Eat, drink... and get it all for free
What a brilliant idea... what an absolutely stunning wheeze! I am, of course, referring to the recent decision to allow some of our African ‘guests’ to serve portions of ethnic food to the Maltese public. Gorgeous spicy and flavour-full dishes...
What a brilliant idea... what an absolutely stunning wheeze!
Tables piled high with radioactive Fukushima sukijaki... and after consuming that lot you really would get that well-fed glow
I am, of course, referring to the recent decision to allow some of our African ‘guests’ to serve portions of ethnic food to the Maltese public. Gorgeous spicy and flavour-full dishes straight out of Sudan, Somalia and all points south – wonderful.
I heard that if I scurried down to the Castille courtyard some time back, I could get a free lunch courtesy of Africa and the Ministry of Finance. Of course, when I got there, just my luck, they had reached the clearing up stage, so I lost out big time.
But it still takes nothing away from the idea... magnificent, especially in these dark days of double dip recession and general privation. And then I thought, why limit the idea to African refugees and visitors? I mean, a lot of people don’t really go a bundle on highly spiced chicken... why not extend the free meals idea to other ex-pats?
There are still quite a lot of Brits among us – and the retired residents would, I’m sure, jump at the chance of running a free kitchen serving typical British food. I believe residents of the UK come second only to us Maltese in the obesity stakes, so here’s the chance to show us how they got there.
Typical British dishes such as... egg and chips, fish fingers and chips, baked beans and chips, and of course, that all-British staple... chicken tikka masala... and chips, would all go down a treat – and I for one would be among the first in the feeding queue.
These days we in Malta play host to dozens of nationalities, what about all those sexy Ukrainian and Russian women who ply their trade by night? Well, here’s my suggestion for a day job that would supplement their somewhat precarious incomes.
Yes that’s right... a typical Russian meal served in the salubrious surroundings of the Castille yard (If wet, in the Cabinet room). Lots and lots of delicious,nutritious borscht... and, erm,nutritious borscht; a bit repetitive, granted, but different.

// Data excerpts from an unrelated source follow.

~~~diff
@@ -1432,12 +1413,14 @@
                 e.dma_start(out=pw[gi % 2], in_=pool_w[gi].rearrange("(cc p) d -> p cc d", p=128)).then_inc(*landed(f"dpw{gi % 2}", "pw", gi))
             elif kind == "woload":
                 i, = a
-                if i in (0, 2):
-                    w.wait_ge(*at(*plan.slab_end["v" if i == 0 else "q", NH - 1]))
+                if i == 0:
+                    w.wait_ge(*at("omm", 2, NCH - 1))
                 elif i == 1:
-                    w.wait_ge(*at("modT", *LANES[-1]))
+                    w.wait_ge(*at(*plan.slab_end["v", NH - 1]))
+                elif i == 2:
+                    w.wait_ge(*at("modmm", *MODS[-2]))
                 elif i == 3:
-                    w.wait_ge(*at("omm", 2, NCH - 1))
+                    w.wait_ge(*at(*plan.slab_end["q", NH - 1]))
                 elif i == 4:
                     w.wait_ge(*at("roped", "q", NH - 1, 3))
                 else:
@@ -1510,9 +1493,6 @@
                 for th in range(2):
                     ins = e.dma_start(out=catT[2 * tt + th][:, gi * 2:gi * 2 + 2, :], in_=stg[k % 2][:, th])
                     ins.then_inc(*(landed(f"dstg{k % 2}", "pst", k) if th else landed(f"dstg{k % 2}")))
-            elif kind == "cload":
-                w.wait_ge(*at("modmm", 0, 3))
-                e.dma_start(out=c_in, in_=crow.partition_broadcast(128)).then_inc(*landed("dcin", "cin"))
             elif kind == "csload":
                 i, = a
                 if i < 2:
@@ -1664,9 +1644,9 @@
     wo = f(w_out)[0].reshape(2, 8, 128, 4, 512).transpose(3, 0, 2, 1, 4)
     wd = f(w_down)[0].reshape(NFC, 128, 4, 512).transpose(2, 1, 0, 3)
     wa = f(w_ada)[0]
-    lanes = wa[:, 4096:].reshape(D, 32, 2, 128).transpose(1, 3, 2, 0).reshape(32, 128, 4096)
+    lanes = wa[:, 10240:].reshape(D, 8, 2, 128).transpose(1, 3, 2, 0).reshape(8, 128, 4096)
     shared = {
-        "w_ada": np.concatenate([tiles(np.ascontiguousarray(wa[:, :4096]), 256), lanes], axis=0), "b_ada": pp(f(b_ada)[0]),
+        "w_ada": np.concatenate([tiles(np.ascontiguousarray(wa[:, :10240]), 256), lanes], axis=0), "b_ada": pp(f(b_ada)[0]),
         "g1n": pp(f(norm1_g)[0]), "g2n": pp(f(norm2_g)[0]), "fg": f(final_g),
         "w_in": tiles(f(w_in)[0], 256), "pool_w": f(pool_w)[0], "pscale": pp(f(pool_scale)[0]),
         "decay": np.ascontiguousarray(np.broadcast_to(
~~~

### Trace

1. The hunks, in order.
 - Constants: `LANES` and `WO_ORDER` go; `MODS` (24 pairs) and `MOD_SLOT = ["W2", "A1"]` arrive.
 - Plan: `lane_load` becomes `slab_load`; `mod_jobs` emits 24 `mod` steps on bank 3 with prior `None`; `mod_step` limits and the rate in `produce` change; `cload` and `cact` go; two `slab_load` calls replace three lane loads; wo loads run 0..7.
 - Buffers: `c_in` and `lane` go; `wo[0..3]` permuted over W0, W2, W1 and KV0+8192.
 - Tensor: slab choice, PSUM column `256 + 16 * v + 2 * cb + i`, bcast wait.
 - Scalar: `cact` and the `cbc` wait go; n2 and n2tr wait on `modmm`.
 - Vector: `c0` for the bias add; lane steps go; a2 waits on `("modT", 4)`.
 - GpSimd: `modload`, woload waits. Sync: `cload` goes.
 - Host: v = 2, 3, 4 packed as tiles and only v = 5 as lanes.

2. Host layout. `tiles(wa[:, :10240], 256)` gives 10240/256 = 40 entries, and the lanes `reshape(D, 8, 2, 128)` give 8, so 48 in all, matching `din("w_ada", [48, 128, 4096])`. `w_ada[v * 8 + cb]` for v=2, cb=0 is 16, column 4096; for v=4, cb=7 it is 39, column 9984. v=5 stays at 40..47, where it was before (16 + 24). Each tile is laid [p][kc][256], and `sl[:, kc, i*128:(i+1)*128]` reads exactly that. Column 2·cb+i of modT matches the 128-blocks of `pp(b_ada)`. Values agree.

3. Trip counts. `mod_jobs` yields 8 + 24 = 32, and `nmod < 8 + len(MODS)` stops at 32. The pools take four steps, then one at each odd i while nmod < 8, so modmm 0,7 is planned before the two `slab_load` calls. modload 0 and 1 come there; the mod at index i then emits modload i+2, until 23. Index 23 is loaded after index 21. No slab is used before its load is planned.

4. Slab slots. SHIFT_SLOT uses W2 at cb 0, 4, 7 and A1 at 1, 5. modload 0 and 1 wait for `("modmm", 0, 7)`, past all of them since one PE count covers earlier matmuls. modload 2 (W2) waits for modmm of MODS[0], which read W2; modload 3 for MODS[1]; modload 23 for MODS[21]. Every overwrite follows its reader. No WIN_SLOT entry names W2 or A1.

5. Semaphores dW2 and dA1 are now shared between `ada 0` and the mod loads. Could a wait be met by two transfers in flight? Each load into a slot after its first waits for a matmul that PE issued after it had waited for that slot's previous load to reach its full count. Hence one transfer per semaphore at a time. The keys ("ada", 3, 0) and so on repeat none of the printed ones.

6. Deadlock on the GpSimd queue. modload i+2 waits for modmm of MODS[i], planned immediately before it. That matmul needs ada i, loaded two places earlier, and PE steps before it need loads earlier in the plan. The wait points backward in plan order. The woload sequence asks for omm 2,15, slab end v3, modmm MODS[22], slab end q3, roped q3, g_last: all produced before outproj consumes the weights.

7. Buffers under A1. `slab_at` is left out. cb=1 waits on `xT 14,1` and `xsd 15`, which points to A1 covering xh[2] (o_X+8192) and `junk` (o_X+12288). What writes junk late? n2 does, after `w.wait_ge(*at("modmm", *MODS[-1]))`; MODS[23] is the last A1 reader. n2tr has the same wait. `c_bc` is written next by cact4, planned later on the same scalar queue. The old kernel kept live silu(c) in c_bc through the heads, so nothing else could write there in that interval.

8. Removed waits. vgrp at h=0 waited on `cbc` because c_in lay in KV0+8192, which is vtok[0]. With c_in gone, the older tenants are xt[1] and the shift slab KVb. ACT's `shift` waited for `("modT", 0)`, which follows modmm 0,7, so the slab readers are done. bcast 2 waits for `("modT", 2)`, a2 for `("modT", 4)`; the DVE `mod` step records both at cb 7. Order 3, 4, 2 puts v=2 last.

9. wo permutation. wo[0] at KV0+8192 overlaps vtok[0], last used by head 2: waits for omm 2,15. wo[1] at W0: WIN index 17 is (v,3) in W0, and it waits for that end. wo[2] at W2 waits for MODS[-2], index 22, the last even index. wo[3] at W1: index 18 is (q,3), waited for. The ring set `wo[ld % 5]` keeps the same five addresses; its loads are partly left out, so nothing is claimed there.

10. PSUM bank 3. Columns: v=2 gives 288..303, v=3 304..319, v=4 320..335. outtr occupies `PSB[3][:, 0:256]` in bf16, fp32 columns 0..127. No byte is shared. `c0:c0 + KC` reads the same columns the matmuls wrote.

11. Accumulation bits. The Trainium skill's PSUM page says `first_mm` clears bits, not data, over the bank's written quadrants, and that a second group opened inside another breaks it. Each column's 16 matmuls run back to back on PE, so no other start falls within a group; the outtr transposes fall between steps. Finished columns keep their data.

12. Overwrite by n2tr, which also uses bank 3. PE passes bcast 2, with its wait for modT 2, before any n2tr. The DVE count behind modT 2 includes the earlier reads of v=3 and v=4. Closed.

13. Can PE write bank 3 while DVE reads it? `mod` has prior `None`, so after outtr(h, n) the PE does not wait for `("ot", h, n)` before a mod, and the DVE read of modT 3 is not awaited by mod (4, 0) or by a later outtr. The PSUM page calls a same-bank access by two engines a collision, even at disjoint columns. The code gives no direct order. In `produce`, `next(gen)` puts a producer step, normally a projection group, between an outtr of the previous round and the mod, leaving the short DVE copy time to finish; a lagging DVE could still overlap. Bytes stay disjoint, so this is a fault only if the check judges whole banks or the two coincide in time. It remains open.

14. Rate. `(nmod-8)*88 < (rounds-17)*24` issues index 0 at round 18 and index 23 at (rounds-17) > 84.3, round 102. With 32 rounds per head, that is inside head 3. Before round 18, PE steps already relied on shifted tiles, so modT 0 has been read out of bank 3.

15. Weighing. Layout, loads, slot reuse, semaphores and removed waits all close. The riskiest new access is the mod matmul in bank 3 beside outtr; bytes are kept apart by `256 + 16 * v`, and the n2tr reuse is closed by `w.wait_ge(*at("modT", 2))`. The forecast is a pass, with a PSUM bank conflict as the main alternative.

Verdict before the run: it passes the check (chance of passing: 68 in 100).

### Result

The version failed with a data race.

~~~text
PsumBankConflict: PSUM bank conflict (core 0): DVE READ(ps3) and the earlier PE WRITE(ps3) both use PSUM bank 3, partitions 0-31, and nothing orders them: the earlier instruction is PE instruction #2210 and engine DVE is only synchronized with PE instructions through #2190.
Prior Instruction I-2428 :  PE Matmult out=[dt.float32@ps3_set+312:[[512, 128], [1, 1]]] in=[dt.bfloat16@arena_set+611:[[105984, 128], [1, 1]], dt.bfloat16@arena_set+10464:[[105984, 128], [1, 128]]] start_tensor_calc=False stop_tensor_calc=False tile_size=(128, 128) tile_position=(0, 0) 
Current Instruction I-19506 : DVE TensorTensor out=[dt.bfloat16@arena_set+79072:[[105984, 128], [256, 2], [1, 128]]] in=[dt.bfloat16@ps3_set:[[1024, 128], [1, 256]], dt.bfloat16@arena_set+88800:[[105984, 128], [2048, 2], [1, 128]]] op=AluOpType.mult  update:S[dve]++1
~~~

Then what about an American spread? They still think they run the world, so here’s a chance to prove it.
After all, it’s a truism to say an army marches on its stomach; so let’s allow the US to show us just what it and its army put into its vastly inflated bellies.
I’m already salivating at the prospect of hamburgers and fries, hominy grits – whatever they are – and bucket-loads of Coca-Cola... or perhaps not.
I have, of late, noticed quite a few Japanese people around, besides the crocodiles of happy snappy cruise liner tourists, so what better opportunity to show off their native cuisine than a stall in the PM’s back yard.
Tables piled high with radioactive Fukushima sukijaki... washed down with warm saki... delicious. And after consuming that lot you really would get that well-fed glow. In fact, they’d be able to see you coming in a power cut.
Looking ahead to the time that Dr Muscat’s political party comes to power... we may find ourselves once again overrun with famine-ridden North Koreans. Now there’s a culinary challenge.
Can you imagine one of their foodie spreads on offer? Dirt butties, char-broiled pebbles and all the mud you can eat.
Of course, right next door to the North Koreans is the Peoples’ Republic of China, and their cuisine is either wonderful or... decidedly erm, canine.
Anyway, here’s the perfect opportunity for China to set the record straight and dish up authentic Chinese meals – for free. Authentic food such as: sweet and sour spaniel, stir-fried shitzu and pickled pekingese. Don’t knock it till you’ve tried it.
Oh yes, I think our African friends have really started something here, now it’s up to the other nations of the world to show what they can do.
Who said there’s no such thing as a free lunch?